A iniciativa integra uma cadeia que oferece acesso à reciclagem para 100% dos clientes da marca, por meio de mais de 400 pontos de coleta físicos, 34 boutiques da marca que recebem cápsulas usadas e um serviço gratuito de logística reversa via Correios que cobre todo o território nacional. “Hoje, temos a capacidade de receber e dar a destinação correta a todo nosso volume de cápsulas vendido no país e os consumidores, por sua vez, têm se tornado cada vez mais conscientes de suas escolhas.

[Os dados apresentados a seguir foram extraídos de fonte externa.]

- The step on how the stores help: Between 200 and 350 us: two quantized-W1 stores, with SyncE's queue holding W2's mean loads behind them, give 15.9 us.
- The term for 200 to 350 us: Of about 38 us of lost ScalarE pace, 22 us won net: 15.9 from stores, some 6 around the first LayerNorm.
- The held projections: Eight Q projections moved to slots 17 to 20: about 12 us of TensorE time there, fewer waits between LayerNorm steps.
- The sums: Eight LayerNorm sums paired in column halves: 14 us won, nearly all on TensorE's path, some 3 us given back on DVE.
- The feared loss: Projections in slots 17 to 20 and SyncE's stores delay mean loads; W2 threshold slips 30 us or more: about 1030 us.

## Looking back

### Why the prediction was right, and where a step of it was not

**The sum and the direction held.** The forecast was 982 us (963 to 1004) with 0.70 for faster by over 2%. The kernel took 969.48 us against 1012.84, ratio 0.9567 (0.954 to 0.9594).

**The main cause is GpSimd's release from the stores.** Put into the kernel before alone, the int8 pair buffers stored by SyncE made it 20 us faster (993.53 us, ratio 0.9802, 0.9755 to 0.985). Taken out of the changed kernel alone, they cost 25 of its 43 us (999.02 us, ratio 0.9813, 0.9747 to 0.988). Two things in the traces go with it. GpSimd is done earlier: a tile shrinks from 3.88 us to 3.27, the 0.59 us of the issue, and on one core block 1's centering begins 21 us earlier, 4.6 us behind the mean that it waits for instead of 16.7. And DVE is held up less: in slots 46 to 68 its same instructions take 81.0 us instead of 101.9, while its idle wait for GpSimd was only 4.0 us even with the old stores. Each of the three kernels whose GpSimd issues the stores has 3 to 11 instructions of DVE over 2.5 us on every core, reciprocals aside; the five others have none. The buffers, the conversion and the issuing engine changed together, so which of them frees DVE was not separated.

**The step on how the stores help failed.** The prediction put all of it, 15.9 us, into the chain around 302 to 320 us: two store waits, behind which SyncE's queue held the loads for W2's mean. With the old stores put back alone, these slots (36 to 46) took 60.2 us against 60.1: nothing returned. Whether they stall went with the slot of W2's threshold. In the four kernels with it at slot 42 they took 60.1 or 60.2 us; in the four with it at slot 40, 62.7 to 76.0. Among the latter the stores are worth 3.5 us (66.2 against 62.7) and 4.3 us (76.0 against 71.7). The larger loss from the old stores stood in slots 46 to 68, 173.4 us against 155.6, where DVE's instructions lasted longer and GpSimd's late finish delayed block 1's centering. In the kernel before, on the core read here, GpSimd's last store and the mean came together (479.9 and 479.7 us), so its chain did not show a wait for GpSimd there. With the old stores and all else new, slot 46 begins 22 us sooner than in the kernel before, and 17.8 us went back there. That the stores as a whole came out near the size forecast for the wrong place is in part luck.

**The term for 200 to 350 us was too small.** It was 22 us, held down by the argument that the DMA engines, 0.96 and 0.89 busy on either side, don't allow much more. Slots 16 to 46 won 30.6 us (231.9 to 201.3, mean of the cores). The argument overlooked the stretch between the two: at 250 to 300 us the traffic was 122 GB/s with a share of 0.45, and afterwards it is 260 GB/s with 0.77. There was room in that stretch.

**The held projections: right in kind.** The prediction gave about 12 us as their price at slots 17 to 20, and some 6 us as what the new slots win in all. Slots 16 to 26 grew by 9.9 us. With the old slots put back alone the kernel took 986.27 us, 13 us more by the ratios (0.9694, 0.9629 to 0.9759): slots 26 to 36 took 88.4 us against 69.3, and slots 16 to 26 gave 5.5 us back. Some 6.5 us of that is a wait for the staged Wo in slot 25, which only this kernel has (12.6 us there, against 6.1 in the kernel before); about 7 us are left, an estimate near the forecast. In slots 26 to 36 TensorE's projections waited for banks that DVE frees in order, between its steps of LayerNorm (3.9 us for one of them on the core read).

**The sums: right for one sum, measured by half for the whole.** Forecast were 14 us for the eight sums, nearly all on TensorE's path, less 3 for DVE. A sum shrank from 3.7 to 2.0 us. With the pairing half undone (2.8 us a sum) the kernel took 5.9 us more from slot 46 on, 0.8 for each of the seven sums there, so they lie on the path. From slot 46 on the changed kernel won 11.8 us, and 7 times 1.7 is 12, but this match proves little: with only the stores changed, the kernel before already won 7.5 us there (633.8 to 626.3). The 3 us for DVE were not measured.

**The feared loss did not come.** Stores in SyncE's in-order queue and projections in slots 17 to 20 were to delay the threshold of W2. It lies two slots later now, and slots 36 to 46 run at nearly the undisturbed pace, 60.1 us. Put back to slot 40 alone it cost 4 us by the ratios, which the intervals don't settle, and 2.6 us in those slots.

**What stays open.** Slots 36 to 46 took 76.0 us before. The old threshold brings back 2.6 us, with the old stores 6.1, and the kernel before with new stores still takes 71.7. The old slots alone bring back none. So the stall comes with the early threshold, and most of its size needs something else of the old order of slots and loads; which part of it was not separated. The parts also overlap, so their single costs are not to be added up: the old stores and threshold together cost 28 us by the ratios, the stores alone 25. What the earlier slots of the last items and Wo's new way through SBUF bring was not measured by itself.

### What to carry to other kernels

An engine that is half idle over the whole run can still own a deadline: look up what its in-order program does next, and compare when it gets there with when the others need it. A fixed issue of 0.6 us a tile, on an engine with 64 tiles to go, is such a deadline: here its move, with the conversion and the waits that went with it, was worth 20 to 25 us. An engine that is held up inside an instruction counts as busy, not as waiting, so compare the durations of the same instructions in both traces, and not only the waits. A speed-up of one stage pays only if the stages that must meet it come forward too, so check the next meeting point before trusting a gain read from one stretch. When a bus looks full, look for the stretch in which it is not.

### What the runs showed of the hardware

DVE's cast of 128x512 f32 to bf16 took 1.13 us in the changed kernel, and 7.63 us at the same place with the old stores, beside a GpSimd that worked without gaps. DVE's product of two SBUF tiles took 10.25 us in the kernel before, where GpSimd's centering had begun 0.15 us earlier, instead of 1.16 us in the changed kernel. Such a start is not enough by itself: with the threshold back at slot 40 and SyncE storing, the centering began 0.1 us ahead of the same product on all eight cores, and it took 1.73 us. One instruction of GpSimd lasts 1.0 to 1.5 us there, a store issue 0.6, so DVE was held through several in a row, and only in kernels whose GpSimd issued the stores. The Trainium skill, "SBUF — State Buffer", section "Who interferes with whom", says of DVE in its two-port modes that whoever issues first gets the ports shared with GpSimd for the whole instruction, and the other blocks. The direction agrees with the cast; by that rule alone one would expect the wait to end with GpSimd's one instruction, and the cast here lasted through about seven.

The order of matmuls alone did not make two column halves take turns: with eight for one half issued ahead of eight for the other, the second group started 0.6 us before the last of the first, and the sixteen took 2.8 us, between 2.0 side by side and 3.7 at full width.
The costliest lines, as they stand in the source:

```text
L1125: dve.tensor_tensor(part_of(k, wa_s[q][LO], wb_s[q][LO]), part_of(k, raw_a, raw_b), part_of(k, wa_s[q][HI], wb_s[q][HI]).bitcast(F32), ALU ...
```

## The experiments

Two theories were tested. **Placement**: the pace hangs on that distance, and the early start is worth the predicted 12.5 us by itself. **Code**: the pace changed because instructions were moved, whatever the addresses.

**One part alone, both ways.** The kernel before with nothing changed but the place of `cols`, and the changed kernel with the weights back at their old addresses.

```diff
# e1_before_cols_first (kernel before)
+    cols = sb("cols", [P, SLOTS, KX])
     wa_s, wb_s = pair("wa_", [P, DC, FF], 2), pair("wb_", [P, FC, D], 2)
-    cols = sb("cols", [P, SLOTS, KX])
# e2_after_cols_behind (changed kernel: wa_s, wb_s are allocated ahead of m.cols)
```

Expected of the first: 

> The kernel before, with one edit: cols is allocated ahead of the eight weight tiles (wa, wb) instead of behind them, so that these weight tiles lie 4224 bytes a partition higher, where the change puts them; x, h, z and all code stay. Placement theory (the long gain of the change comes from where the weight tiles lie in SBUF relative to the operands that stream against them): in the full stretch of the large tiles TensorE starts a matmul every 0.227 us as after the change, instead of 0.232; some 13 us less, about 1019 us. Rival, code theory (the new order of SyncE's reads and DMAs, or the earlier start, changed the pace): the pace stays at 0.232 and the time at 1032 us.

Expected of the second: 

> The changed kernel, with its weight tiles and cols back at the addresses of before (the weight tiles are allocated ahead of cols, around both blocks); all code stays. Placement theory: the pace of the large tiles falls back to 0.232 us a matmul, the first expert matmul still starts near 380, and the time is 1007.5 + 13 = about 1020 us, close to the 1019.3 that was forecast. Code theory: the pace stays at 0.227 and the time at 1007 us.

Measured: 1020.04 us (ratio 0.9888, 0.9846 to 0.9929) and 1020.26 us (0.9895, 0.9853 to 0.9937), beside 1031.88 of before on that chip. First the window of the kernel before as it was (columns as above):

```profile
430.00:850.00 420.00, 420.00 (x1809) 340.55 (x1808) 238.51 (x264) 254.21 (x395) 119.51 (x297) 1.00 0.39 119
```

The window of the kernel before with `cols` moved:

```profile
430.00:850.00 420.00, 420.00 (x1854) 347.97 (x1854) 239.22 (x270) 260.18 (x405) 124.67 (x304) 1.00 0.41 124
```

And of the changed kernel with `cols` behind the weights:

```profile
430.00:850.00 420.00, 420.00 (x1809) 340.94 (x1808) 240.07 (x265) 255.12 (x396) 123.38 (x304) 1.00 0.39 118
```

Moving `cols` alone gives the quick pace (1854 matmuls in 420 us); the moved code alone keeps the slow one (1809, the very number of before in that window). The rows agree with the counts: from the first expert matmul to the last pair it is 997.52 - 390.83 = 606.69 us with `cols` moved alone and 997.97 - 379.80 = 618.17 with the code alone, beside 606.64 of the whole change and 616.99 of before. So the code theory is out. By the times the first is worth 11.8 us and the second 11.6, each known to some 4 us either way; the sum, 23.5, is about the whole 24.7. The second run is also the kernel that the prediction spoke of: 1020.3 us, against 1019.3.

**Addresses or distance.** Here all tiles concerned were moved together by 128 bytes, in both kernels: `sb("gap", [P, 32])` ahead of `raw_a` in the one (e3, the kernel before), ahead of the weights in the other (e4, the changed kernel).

Acreditamos que, juntos, marca e cliente são uma força propulsora em direção a um futuro mais sustentável”, conta Mariana.

nespresso reciclagem
Existam muitos caminhos para o envio das cápsulas para a reciclagem. Foto: Nespresso

No segmento B2B, a Nespresso Brasil mantém um sistema exclusivo de logística reversa para clientes corporativos localizados em grandes centros urbanos como São Paulo e Rio de Janeiro. Além disso, a marca oferece um serviço via agências dos Correios: um coletor de papelão é enviado gratuitamente junto com o pedido de café, permitindo que as cápsulas usadas sejam armazenadas e enviadas de volta com praticidade e responsabilidade.

Já para clientes que consomem mais de 5 mil cápsulas por mês, a marca disponibiliza o serviço personalizado do Recycling Car, ampliando a eficiência da coleta e fortalecendo práticas sustentáveis no ambiente corporativo.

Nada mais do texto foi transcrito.